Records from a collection
--------------------------------------------------
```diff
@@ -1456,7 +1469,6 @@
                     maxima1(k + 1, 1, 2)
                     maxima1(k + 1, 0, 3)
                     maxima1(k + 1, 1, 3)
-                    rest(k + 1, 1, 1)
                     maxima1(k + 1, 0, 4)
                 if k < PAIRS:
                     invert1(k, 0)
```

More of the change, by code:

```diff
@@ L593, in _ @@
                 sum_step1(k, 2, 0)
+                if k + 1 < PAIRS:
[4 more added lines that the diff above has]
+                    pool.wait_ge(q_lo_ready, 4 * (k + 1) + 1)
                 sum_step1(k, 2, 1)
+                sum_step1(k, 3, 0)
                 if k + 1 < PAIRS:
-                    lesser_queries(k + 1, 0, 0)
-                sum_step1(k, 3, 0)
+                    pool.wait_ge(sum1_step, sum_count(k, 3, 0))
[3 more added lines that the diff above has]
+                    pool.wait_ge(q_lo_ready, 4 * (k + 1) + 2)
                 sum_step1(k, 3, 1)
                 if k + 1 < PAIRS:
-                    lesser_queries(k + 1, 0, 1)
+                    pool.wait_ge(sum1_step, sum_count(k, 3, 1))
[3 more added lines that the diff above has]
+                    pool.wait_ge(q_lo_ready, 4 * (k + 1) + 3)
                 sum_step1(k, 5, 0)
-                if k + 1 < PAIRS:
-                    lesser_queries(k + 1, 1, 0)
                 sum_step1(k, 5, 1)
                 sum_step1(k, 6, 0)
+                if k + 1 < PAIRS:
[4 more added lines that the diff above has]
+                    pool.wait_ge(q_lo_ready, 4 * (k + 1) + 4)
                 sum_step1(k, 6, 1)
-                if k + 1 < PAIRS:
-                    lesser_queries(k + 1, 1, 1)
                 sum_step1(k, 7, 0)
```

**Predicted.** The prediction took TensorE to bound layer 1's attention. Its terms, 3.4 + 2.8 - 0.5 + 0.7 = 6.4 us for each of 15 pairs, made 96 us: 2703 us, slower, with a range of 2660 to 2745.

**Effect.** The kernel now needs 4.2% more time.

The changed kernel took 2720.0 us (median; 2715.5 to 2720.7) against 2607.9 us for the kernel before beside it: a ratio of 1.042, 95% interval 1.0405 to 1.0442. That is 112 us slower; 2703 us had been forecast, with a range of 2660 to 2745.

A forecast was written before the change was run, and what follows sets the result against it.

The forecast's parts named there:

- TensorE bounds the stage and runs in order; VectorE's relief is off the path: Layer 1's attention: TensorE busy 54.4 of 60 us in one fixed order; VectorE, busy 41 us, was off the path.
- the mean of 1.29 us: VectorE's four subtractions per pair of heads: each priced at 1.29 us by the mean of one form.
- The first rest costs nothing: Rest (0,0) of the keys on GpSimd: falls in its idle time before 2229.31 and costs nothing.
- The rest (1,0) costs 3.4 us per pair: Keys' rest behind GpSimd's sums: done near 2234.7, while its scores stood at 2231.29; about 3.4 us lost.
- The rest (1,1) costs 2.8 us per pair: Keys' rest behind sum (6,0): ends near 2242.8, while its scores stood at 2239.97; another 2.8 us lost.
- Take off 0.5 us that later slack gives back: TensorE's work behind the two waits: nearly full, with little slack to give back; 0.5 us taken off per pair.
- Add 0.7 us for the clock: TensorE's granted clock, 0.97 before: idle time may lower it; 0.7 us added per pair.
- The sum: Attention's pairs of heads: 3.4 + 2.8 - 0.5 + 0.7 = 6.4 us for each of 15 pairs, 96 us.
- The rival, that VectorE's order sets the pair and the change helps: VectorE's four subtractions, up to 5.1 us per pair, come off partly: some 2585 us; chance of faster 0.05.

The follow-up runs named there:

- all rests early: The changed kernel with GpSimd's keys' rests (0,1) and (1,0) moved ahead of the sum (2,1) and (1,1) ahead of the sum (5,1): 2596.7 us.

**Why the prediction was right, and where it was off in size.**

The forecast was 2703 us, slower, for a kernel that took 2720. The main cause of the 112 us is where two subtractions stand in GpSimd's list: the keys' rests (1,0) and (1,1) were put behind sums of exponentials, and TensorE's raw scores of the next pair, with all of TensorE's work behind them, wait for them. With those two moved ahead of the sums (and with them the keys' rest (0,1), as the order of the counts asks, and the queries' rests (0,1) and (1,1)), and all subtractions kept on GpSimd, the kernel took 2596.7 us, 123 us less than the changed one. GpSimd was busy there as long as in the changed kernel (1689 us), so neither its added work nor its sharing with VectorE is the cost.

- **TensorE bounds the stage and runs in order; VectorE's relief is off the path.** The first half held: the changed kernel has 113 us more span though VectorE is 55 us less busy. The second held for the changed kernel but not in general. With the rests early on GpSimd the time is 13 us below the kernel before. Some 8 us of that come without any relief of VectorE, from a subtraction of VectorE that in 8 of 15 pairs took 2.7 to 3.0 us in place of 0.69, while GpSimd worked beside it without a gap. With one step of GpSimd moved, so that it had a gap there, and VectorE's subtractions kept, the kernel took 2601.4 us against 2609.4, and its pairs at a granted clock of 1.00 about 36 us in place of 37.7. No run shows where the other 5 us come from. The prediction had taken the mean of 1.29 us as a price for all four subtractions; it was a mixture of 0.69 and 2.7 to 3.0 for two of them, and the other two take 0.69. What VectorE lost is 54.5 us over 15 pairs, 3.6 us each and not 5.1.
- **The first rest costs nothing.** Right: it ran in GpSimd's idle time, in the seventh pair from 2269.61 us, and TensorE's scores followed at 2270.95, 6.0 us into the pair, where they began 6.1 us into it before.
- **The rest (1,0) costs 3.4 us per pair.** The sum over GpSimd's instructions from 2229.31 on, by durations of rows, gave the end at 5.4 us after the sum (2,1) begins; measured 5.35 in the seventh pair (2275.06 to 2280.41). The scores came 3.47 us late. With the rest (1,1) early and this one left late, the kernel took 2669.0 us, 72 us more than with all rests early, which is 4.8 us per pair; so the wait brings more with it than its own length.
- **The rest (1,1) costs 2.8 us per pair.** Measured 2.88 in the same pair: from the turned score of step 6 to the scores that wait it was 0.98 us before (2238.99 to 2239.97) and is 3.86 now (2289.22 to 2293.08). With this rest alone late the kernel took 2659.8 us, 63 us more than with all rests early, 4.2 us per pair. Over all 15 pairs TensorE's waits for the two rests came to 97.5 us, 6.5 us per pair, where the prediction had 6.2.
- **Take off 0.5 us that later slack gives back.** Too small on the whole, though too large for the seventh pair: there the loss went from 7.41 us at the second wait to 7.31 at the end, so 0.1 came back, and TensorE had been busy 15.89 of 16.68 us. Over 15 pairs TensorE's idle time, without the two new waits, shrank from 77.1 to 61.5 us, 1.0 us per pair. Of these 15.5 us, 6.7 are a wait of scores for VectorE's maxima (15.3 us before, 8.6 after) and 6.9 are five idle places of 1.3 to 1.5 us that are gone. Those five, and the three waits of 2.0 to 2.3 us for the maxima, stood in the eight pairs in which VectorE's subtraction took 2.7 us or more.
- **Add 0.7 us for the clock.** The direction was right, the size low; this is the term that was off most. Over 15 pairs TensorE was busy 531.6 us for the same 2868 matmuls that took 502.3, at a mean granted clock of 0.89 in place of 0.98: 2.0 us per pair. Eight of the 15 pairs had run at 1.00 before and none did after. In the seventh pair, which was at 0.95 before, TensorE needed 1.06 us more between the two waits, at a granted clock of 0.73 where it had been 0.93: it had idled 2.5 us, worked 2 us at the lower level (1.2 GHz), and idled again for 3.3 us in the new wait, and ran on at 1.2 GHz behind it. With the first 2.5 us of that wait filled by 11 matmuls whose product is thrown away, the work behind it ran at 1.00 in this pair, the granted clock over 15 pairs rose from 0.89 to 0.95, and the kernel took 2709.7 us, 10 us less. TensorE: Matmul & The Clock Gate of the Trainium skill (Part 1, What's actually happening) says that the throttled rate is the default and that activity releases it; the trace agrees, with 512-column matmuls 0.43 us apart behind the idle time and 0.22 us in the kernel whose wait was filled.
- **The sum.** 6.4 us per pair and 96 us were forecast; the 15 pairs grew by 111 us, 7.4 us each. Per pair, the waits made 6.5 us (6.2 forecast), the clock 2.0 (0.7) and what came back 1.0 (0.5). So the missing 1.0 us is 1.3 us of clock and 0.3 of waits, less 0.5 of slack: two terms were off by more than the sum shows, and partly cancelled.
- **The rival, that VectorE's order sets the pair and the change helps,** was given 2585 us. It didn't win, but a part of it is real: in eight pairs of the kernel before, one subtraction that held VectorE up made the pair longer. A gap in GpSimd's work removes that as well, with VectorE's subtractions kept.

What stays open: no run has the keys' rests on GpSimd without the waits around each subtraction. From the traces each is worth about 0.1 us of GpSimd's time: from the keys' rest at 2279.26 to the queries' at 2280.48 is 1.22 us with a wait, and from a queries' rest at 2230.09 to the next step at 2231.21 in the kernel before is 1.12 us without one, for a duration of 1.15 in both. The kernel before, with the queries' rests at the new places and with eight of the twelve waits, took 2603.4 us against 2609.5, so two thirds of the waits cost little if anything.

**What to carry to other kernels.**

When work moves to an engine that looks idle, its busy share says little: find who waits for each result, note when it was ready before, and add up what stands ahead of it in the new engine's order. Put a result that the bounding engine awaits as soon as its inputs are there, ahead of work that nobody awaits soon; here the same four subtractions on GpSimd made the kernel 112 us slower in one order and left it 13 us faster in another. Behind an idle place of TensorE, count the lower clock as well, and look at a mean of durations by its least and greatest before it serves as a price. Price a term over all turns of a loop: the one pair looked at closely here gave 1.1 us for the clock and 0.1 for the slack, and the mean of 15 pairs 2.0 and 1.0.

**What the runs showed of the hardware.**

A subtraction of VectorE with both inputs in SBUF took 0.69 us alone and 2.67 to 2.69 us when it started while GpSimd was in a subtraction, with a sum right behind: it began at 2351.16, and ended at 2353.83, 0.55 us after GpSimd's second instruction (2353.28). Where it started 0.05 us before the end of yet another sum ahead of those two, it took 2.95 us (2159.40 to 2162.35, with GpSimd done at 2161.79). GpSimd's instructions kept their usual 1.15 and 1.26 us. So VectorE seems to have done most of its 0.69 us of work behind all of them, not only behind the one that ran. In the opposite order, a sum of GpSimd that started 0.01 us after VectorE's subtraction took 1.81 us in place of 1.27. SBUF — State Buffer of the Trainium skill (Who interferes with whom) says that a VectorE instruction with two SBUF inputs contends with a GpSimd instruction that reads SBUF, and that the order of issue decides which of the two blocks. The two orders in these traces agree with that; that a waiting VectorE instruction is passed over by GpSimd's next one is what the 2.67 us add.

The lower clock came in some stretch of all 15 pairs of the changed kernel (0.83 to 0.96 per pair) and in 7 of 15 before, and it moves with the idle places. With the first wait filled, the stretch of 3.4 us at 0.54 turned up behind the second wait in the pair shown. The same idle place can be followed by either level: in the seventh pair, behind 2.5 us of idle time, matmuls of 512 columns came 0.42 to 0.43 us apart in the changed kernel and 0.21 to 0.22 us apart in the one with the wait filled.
--------------------------------------------------
Collect every line from the records above that contains the word "named".

→ **REPLY TO THE EXERCISE**:
The forecast's parts named there:
The follow-up runs named there:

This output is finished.